Lots of economists are screaming about the threat of inflation as well. I’m starting to wonder if their concern is legitimate since it’s really hard to know the consequences of any radical change in an economic policy. We really are in uncharted waters here, and that always scares people.
GOP: "Well, sure, we bungled the pandemic, telling Americans it was a hoax, & it would all go away if we just used enough hydroxychloriquine & drank enough bleach. And yeah, 600,000 Americans died (most needlessly) and we tanked the economy…
More GOP: “But, but but… You forced us to wear MASKS!! And closed a bunch of schools & businesses for awhile. And spent too much money so people didn’t starve & lose their homes & close businesses. ALL THE DEMOCRATS’ FAULT!!”
LITERALLY could predict these memos, etc., from what I see on the Faux News KKKomment boards. “Blah blah inflation something something stagflation yadda yadda Carter…” is all over them and it’s all so clearly fucking astroturfed I could scream. That and the idiocy about gas prices.
Still waiting for the rest of the MSM to wake the fuck up and use reporting on the Faux News KKKomment boards as a weapon against them. Turnabout is fair play…Faux News spends like 50% of its resources just attacking its competition.
Also, trying to paint Biden as Carter is a “thing” we’re going to see for the next 3+ years. They were doing it with the gas lines that were created by the pipeline attack, trying to raise the specter of the long gas lines when Carter was POTUS, even explicitly making the comparison as if it’s not comparing apples to dildos.
They screamed about inflation all through the Obama recovery they also tried to undermine at every turn. It likely remains horseshit in the macro sense. Supply shocks are inevitable in the short term due to the knock on effects of a pandemic. The subtext with these economic royalists is always the same - supply side yesterday, supply side today, supply side voodoo economics FOREVER!
I thought this would happen. Perception is a big deal with inflation. And though inflation is not “hyper inflation” “hyper inflation” is what people remember as being terrible and so it is what they will fear.
That said, I do think reasonable people make good arguments about the likely prospect of inflation due to labor and resource shortages from doing decades of delayed infrastructure work suddenly. That on top of all the shortages and the cash glut we have now. I think SOME inflation is really probable, but I hopefully it will be just a spike.
If we get inflation as a result of avoiding a depression, so be it. We can’t see the tragedy we missed, and that’s too bad, in some ways.
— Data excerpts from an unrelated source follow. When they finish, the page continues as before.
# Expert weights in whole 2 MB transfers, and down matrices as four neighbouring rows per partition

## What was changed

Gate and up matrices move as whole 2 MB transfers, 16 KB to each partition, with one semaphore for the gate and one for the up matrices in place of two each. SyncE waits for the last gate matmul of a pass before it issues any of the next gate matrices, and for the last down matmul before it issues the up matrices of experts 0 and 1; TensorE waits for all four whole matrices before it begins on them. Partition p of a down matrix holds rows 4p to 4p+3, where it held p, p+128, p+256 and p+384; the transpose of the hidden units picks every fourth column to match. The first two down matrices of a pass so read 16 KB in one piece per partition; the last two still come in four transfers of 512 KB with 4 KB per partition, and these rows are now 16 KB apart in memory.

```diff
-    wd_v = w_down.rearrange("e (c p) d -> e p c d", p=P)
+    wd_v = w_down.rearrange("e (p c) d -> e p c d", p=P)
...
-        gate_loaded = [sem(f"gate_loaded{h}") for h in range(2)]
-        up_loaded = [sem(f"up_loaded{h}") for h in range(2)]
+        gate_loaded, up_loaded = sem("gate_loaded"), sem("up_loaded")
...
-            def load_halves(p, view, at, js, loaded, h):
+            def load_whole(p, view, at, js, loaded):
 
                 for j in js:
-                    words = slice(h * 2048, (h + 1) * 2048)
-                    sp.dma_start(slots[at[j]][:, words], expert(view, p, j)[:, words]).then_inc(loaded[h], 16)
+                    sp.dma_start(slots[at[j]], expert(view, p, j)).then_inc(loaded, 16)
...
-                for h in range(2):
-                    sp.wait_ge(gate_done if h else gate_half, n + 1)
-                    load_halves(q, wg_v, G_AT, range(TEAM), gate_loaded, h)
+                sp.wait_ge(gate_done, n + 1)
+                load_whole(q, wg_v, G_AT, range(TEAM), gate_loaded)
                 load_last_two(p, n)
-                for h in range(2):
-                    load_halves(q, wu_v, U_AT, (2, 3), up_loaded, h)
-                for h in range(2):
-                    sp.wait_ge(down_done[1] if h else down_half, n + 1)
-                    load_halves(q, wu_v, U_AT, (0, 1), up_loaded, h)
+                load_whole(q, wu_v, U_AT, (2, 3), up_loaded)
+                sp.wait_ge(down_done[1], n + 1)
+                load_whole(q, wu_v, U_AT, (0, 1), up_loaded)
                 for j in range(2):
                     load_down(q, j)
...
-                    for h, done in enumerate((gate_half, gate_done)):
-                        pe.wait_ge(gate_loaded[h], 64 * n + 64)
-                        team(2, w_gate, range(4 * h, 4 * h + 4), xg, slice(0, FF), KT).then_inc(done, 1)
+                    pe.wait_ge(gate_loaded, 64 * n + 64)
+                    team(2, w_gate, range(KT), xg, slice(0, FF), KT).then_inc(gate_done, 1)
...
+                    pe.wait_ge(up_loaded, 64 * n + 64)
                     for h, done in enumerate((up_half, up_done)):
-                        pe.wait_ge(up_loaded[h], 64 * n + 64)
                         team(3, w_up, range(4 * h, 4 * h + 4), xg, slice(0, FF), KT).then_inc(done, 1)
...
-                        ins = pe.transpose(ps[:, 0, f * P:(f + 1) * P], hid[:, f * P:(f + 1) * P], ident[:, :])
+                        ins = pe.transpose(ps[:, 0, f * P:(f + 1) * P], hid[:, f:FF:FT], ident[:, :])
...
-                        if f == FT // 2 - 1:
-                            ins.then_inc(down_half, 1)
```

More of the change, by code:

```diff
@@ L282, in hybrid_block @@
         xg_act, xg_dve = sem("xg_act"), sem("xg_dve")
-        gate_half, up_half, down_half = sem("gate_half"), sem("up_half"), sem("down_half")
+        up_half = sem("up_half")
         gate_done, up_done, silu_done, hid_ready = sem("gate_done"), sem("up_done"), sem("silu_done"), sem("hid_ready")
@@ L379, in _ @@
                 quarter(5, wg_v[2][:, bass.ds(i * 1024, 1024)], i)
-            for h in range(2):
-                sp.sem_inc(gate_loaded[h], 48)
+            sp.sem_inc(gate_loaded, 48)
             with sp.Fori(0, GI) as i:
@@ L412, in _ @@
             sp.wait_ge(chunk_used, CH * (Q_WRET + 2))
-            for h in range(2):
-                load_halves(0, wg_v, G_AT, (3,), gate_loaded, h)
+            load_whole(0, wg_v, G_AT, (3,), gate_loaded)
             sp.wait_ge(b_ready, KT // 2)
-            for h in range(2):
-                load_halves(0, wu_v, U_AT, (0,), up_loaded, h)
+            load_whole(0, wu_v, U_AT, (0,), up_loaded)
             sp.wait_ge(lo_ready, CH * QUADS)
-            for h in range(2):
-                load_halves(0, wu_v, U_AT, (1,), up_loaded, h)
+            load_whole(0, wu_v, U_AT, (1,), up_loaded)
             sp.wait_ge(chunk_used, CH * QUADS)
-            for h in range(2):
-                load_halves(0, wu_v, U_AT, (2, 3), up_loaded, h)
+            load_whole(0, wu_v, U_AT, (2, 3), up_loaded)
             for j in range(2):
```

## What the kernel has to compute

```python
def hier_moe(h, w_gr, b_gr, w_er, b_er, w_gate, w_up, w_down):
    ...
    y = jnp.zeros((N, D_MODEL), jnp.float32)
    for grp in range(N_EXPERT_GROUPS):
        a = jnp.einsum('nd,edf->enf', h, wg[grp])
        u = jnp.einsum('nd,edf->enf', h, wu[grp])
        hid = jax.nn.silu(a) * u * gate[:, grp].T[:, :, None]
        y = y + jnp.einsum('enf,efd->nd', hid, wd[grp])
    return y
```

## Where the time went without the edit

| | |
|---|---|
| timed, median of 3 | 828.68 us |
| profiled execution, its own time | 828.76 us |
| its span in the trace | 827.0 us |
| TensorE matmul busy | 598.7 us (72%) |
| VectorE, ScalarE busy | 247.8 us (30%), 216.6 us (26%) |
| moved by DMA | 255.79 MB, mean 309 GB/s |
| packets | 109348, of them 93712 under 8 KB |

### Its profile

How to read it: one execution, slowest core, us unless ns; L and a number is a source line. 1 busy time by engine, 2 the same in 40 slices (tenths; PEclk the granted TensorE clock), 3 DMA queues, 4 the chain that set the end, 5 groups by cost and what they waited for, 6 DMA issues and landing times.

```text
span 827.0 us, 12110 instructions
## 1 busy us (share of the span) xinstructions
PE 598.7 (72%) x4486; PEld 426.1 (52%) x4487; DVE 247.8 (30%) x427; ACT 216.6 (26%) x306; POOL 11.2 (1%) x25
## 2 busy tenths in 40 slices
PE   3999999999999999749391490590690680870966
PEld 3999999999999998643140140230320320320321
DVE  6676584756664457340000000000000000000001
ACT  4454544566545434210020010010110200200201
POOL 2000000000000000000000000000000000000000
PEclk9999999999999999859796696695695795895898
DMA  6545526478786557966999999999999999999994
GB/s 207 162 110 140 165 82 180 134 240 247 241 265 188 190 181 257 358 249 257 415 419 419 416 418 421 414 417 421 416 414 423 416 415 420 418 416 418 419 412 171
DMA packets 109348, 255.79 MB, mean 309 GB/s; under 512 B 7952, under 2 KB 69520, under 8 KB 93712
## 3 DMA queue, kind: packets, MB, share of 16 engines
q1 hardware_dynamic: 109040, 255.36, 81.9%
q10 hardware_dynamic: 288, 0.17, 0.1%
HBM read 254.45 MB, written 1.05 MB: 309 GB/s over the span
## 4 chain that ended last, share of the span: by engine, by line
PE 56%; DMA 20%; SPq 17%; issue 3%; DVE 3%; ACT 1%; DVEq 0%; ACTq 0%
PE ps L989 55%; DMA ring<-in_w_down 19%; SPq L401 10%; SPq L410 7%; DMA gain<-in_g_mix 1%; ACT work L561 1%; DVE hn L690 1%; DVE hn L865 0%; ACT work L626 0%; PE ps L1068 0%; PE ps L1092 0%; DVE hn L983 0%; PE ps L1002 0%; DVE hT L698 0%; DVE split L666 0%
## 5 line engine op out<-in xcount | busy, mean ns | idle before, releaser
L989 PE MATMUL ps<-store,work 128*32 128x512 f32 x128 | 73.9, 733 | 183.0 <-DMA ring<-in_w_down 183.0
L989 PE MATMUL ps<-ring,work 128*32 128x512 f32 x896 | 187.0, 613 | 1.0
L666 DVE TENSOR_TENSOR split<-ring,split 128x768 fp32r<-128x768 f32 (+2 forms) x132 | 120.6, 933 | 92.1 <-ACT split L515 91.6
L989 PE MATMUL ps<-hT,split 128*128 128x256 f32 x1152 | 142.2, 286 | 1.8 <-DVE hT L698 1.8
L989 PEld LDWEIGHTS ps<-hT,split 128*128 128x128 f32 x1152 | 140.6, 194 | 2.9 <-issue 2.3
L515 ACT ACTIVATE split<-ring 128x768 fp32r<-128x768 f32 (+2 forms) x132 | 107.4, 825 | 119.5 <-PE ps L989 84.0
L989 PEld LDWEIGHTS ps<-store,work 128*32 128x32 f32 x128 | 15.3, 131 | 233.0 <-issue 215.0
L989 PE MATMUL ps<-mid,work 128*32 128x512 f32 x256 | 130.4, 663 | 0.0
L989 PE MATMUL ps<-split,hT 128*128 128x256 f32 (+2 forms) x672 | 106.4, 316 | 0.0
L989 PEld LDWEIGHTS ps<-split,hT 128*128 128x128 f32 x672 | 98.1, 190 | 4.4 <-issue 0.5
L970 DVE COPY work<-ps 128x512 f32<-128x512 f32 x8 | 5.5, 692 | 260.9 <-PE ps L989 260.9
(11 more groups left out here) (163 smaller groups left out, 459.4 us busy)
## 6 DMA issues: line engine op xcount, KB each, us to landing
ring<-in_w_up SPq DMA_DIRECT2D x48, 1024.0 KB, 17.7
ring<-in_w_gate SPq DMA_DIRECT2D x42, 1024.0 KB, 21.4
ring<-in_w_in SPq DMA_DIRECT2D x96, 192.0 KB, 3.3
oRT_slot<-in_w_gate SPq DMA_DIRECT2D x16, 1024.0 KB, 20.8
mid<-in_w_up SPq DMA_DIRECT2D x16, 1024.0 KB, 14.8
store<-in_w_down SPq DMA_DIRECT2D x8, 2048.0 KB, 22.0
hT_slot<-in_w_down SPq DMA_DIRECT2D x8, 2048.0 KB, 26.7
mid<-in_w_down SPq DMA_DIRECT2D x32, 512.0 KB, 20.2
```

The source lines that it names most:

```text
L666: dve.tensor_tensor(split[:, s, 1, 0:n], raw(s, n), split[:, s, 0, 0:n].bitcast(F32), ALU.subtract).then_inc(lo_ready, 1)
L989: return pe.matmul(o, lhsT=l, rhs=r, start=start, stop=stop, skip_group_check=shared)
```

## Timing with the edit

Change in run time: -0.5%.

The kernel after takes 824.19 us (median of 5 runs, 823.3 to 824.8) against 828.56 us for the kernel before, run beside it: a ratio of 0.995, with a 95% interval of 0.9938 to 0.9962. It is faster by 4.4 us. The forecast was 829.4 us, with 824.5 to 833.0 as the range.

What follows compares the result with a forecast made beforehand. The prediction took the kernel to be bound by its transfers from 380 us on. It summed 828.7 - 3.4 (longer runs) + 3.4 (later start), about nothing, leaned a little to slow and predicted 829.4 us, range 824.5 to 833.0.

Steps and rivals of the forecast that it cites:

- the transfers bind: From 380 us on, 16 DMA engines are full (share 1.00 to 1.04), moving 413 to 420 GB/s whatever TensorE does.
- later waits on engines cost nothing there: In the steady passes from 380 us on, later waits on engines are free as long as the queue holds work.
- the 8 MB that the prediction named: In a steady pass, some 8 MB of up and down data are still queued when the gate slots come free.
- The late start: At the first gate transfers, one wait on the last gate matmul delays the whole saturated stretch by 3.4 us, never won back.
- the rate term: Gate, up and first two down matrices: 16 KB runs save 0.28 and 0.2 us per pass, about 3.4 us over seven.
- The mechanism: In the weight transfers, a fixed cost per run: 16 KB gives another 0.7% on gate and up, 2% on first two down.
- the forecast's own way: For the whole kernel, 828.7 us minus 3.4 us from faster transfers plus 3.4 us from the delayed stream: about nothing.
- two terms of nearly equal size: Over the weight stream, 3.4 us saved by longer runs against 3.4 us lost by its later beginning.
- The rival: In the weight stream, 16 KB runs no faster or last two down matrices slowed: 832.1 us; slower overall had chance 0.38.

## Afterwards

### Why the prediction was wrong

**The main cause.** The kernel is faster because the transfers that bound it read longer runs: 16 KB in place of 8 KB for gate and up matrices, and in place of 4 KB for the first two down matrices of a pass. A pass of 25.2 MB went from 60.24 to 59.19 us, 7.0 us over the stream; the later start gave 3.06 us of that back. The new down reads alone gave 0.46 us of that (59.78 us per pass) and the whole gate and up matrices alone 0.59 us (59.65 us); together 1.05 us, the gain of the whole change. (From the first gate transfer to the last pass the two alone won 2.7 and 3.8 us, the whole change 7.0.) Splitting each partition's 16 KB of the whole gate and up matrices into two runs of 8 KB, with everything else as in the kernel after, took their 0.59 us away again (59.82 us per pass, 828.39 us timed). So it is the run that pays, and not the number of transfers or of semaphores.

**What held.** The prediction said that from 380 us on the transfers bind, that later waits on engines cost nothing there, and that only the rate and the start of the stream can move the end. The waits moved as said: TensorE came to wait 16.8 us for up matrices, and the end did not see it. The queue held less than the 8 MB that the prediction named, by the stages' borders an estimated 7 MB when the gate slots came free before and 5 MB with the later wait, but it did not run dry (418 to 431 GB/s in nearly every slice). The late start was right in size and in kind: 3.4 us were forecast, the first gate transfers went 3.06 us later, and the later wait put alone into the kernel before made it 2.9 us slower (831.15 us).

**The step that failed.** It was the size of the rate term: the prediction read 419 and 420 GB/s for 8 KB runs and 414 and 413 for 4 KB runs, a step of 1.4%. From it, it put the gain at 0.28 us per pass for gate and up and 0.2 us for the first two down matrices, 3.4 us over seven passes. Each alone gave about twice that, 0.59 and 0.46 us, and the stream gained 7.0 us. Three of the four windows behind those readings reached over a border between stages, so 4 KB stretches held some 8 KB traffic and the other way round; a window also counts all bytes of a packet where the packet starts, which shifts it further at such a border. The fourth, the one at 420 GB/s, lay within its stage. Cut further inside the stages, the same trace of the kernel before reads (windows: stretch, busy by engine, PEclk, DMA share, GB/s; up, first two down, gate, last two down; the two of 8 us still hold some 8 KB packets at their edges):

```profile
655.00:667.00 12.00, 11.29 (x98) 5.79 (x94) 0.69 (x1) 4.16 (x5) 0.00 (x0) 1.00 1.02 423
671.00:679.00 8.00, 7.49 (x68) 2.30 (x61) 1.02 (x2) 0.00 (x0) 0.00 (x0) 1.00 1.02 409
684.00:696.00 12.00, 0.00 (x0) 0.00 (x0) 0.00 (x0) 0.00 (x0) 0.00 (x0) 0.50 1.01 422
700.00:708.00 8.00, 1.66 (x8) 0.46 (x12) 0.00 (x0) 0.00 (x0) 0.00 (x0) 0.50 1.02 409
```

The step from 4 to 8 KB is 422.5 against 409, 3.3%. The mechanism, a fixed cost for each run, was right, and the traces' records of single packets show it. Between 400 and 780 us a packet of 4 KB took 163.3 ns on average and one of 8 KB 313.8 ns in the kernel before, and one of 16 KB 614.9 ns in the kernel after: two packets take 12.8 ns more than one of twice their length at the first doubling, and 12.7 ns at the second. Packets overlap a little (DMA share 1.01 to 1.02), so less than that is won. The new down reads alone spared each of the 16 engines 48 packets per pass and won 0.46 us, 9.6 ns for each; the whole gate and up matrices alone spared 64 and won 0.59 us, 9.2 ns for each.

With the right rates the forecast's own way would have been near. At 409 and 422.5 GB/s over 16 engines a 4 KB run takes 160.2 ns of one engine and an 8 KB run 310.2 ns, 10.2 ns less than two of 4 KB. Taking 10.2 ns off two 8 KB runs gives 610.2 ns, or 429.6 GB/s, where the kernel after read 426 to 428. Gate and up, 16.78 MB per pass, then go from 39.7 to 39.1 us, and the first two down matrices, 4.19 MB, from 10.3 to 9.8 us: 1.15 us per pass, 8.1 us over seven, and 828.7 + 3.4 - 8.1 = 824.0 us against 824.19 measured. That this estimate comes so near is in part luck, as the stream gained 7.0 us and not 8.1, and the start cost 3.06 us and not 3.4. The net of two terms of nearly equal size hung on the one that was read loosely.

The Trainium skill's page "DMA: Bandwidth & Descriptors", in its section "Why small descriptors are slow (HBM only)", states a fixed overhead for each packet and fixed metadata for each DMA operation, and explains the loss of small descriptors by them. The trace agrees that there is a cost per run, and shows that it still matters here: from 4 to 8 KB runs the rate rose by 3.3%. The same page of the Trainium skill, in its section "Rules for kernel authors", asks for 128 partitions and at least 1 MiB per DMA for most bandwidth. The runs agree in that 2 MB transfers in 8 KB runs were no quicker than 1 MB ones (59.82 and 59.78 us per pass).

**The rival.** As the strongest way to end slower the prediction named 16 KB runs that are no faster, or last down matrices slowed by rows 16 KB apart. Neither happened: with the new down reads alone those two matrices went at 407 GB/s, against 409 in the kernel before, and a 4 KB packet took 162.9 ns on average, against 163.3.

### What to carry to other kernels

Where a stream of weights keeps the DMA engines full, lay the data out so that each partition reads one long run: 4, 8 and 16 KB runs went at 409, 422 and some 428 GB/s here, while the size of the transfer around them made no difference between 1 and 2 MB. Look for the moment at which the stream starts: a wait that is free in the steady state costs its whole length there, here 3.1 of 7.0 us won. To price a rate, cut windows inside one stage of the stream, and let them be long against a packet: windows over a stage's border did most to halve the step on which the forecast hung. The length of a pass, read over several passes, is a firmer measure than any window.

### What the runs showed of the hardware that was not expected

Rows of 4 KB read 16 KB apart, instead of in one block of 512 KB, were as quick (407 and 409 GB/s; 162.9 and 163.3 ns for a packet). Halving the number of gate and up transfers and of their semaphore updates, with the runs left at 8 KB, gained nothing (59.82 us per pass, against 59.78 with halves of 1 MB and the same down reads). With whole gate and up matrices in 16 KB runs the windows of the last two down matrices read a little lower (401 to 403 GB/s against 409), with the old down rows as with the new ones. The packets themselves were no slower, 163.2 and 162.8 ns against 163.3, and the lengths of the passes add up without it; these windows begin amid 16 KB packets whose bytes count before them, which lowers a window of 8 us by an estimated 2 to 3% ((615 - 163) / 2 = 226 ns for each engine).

What I look at is the recovery from the Financial Meltdown. Obama got some relief measures passed, not as much as he would have liked. Then looking at GB and under Cameron and the measures that they didn’t take, which seemed to me to take them longer to recover.
As for Summer’s evaluation we need to get people back to work. But do we need people to get back to crappy jobs, low pay, and can’t afford to support one’s self?
I’m just waiting for the pandemic holds on evictions to expire, should finally kick the legs out from under the unnatural spike in housing prices over the last year and readjust things a bit back towards normal.
The worries about inflation appear largely to ignore the temporary nature of a lot of things like that, checks, other support and the like which have buttressed spending in the near-term.
Once those start to expire, we’ll start seeing the hand-wringing about stagnation or even deflation.